Your task – Across the entries below, how many lines have the word "change" in them? Respond with only the number.

::::::::::

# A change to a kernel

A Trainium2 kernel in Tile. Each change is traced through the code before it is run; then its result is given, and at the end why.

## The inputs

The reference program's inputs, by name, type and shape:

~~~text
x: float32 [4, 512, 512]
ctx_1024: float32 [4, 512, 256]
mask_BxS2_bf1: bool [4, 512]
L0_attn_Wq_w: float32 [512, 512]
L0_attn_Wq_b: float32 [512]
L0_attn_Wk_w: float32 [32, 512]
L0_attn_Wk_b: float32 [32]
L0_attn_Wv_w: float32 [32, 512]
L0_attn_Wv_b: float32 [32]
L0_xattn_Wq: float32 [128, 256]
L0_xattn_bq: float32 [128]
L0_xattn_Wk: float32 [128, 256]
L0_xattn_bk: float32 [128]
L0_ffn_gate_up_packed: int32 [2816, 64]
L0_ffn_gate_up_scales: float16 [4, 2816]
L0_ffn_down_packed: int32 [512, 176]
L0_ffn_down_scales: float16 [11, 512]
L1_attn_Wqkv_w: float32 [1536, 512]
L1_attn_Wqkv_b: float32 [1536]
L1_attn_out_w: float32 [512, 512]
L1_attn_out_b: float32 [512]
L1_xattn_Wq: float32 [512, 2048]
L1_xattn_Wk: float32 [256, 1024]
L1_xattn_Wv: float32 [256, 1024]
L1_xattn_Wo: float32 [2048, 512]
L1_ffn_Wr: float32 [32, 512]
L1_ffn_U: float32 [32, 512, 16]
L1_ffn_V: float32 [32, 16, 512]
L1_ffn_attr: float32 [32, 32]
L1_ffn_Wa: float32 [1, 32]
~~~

::::::::::

Written answer – 2